Mengenal Beragam Jenis Petir
- 25 Feb 2026 18:56 WIB
- Sintang
RRI.CO.ID, Sintang - Pernahkah kamu mengamati langit yang tiba-tiba menggelap menjelang hujan, lalu disusul kilatan cahaya terang disertai suara menggelegar? Itulah petir, salah satu gejala alam yang menakjubkan sekaligus menakutkan. Petir ditandai dengan kilatan cahaya sesaat yang diiringi suara guruh besar, membuat langit tampak terang sekejap sebelum kembali gelap.
Kilatan cahaya pada petir muncul akibat adanya energi listrik yang sangat besar yang berasal dari awan. Energi ini terbentuk karena perbedaan muatan listrik antara awan yang satu dengan awan lainnya, atau antara awan dengan tanah di permukaan bumi. Perbedaan muatan inilah yang memicu terjadinya sambaran petir ke titik-titik tertentu.
Meski proses pelepasan listrik petir berlangsung sangat cepat, suhu yang dihasilkan bisa mencapai sekitar 30.000 derajat Celsius. Suhu yang sangat panas ini menyebabkan udara di sekitarnya memuai secara tiba-tiba dan menimbulkan suara keras seperti ledakan, yang dikenal dengan sebutan guruh.
Menariknya, petir ternyata memiliki berbagai jenis.
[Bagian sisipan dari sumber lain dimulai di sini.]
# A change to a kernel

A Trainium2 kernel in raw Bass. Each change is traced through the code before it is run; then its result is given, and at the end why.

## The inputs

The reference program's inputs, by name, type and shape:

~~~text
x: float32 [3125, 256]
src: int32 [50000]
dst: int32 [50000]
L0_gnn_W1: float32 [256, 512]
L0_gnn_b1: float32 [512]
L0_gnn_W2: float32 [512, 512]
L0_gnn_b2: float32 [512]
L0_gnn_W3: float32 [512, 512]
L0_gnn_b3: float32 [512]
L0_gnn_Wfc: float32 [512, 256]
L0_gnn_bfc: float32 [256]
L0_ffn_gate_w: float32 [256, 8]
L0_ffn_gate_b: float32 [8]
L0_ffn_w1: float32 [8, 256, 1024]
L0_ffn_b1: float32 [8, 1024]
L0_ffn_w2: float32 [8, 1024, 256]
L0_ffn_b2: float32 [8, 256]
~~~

Dikutip dari buku Kidzopedia Edisi Peristiwa Alam, berikut ada beberapa jenis petir yang terjadi di alam.
Petir awan ke tanah (cloud to ground)
Petir ini terjadi ketika muatan negatif pada awan berikatan dengan muatan positif dari tanah, sehingga sambarannya langsung menuju permukaan bumi.
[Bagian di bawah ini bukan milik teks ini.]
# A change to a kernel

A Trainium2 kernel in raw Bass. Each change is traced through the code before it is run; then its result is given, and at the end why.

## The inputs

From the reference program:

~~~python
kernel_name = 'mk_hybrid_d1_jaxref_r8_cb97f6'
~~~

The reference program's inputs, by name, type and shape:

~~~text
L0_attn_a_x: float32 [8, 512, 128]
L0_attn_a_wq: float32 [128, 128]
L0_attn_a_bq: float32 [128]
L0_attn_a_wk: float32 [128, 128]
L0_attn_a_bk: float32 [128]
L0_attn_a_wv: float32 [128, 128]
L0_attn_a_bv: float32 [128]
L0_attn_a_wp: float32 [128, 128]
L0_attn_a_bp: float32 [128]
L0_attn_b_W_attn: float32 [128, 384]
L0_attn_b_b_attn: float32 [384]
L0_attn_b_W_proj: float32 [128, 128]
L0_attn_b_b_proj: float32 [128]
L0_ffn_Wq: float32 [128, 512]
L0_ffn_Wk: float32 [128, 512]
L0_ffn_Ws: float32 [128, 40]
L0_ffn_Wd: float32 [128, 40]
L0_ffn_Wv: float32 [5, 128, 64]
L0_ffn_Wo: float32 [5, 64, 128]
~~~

Petir di dalam awan (intracloud)
Petir ini terjadi di dalam awan akibat pertemuan muatan listrik yang berbeda. Biasanya, petir jenis ini dapat terlihat dari kejauhan meski di tempat kita tidak sedang turun hujan.
Petir dari awan ke awan (cloud to cloud)
Petir ini muncul karena perbedaan muatan yang sangat besar antara dua awan yang berbeda. Sekilas, petir ini kerap terlihat mirip dengan petir intracloud.
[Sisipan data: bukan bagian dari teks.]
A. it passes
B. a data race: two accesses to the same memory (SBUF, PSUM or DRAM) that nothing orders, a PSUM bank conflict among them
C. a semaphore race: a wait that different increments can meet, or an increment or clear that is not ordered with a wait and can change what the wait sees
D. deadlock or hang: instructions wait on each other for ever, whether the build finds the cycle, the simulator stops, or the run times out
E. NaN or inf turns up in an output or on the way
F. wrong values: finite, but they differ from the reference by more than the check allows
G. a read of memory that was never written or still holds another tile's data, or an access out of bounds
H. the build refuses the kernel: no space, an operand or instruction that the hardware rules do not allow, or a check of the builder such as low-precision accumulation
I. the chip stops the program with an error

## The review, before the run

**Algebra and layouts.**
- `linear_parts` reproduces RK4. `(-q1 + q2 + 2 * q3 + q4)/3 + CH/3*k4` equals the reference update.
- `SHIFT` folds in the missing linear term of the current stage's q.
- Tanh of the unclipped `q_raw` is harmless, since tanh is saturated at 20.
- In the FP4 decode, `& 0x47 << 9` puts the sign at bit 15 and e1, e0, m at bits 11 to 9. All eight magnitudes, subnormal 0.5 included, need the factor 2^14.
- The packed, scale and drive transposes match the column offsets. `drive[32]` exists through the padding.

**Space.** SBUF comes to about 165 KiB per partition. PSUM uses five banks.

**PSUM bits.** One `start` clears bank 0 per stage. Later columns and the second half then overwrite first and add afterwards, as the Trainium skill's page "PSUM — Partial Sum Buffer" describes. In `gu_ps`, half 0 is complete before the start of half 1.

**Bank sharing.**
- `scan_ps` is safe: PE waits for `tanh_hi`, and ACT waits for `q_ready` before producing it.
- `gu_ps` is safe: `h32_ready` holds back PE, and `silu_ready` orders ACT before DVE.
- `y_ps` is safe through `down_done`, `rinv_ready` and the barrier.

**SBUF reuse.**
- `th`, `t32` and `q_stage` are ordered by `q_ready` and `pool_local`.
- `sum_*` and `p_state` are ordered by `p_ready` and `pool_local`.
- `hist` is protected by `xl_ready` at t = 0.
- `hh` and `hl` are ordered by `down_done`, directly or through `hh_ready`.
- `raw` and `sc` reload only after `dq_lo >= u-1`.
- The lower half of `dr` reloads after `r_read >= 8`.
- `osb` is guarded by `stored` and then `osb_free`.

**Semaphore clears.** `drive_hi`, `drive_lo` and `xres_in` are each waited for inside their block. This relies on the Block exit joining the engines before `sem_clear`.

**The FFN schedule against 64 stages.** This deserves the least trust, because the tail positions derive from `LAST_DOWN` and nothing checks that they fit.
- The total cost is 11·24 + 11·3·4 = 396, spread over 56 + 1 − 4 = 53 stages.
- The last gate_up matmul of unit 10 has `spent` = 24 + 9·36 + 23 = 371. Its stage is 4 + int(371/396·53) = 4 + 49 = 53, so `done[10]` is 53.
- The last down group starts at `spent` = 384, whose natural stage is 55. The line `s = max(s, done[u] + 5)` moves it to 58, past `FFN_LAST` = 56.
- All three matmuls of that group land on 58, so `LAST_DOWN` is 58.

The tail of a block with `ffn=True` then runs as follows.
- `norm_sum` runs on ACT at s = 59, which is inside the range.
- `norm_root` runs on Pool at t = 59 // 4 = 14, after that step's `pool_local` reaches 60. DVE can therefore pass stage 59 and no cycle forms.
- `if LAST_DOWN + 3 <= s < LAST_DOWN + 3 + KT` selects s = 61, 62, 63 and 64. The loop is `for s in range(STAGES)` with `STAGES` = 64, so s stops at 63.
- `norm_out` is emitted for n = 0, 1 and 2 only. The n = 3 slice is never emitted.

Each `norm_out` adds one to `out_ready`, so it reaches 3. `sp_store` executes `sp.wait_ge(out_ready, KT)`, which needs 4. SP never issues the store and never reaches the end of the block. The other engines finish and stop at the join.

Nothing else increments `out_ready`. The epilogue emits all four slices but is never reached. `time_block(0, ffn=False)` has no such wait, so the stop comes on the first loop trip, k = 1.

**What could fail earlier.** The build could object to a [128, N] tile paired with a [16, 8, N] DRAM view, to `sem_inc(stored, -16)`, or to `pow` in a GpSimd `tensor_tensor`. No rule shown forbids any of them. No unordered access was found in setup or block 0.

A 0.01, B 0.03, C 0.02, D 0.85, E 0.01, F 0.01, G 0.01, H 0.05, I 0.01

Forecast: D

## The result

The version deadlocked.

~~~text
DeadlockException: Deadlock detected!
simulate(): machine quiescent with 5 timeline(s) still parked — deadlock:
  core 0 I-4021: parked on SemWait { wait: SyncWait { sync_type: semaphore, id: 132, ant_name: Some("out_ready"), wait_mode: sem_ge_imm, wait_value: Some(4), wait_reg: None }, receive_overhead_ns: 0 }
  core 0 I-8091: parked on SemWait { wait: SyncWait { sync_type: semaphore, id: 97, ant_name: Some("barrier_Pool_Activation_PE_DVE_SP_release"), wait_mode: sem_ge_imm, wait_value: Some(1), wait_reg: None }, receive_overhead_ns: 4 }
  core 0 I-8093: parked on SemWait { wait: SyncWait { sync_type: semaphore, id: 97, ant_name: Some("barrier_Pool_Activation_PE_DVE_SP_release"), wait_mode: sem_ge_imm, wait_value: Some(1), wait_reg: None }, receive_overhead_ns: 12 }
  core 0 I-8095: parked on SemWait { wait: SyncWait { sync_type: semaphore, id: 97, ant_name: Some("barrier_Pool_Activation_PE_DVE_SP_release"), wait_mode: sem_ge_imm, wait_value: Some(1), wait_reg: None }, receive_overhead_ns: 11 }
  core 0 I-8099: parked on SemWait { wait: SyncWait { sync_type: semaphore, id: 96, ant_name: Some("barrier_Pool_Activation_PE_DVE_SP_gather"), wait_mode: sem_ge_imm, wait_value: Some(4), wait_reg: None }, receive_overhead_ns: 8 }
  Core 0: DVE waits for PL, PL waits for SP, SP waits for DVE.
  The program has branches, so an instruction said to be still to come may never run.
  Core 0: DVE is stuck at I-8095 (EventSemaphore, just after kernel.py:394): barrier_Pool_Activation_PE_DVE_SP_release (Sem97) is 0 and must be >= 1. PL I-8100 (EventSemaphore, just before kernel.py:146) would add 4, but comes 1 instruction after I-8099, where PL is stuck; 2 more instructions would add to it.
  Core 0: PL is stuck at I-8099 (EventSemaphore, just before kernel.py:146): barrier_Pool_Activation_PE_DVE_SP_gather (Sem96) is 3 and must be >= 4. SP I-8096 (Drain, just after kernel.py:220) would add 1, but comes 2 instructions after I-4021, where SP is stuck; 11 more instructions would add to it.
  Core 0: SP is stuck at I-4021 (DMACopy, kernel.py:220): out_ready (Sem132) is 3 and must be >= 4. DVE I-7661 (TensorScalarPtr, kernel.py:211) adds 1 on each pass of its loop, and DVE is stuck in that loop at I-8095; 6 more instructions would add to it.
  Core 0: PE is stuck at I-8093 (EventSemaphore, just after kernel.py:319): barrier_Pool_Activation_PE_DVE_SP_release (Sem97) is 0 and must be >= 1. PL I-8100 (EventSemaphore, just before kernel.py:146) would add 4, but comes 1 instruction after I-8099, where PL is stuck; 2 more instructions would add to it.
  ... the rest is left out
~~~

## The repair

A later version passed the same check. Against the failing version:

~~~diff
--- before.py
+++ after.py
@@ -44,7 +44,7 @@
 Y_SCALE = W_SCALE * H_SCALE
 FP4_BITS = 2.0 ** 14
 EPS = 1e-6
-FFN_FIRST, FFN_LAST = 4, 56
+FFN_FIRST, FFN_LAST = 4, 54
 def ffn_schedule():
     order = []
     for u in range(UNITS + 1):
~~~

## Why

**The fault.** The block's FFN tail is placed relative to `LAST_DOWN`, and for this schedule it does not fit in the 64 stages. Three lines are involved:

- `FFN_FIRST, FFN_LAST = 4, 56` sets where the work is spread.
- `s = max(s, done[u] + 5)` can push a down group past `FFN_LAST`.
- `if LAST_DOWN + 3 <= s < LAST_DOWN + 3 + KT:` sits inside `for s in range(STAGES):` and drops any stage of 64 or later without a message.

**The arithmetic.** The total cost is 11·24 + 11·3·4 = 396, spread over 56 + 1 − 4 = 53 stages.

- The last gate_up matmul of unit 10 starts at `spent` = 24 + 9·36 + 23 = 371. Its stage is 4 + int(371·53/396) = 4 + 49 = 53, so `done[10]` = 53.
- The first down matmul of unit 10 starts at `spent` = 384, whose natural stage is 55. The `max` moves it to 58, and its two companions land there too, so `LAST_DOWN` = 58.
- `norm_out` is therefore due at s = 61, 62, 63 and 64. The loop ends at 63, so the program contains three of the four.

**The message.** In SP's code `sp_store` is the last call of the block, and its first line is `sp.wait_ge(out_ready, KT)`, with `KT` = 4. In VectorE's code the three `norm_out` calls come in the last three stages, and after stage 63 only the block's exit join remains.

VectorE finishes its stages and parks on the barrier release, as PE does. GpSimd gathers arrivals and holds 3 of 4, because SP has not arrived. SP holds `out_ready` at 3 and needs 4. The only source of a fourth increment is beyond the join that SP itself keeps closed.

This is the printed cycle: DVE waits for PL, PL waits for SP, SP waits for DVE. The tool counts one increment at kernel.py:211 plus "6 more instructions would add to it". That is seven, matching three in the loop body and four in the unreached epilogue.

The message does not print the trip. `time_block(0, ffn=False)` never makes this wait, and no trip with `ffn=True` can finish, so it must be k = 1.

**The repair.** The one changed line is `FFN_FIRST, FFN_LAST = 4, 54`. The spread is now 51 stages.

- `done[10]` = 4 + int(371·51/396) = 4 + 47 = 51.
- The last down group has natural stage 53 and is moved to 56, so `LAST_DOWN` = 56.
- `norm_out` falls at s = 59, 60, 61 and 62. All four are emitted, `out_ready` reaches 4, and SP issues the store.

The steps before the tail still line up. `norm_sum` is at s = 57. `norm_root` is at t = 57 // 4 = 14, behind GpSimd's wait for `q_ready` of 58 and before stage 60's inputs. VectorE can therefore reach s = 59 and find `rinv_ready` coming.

Petir kering (dry lightning)
Petir yang terjadi tanpa hujan. Meski tidak disertai hujan, petir ini tetap berbahaya karena dapat memicu kebakaran hutan, terutama jika menyambar pohon atau area yang kering dan mudah terbakar.
Petir vulkanik (volcanic lightning)
Petir ini terjadi saat letusan gunung berapi. Tabrakan antara serpihan batu, partikel abu, dan partikel es menimbulkan muatan listrik hingga akhirnya memicu petir di sekitar letusan.
Red sprites
Petir ini hanya bisa diamati pada malam hari atau saat langit sangat gelap. Bentuknya unik menyerupai ubur-ubur atau wortel berwarna merah. Red spites terjadi di atas lapisan troposfer, sekitar 80–100 kilometer di atas permukaan laut, dan berwarna merah karena menghantarkan listrik positif.
Space lightning atau yang dikenal juga sebagai blue jet
Petir ini dapat diamati melalui satelit luar angkasa dan sulit terlihat dari permukaan bumi karena tertutup awan tebal.
Beragamnya jenis petir menunjukkan betapa luar biasanya kekuatan alam. Dengan mengenal fenomena ini lebih dekat, kita tidak hanya menambah wawasan, tetapi juga dapat lebih waspada saat cuaca ekstrem terjadi.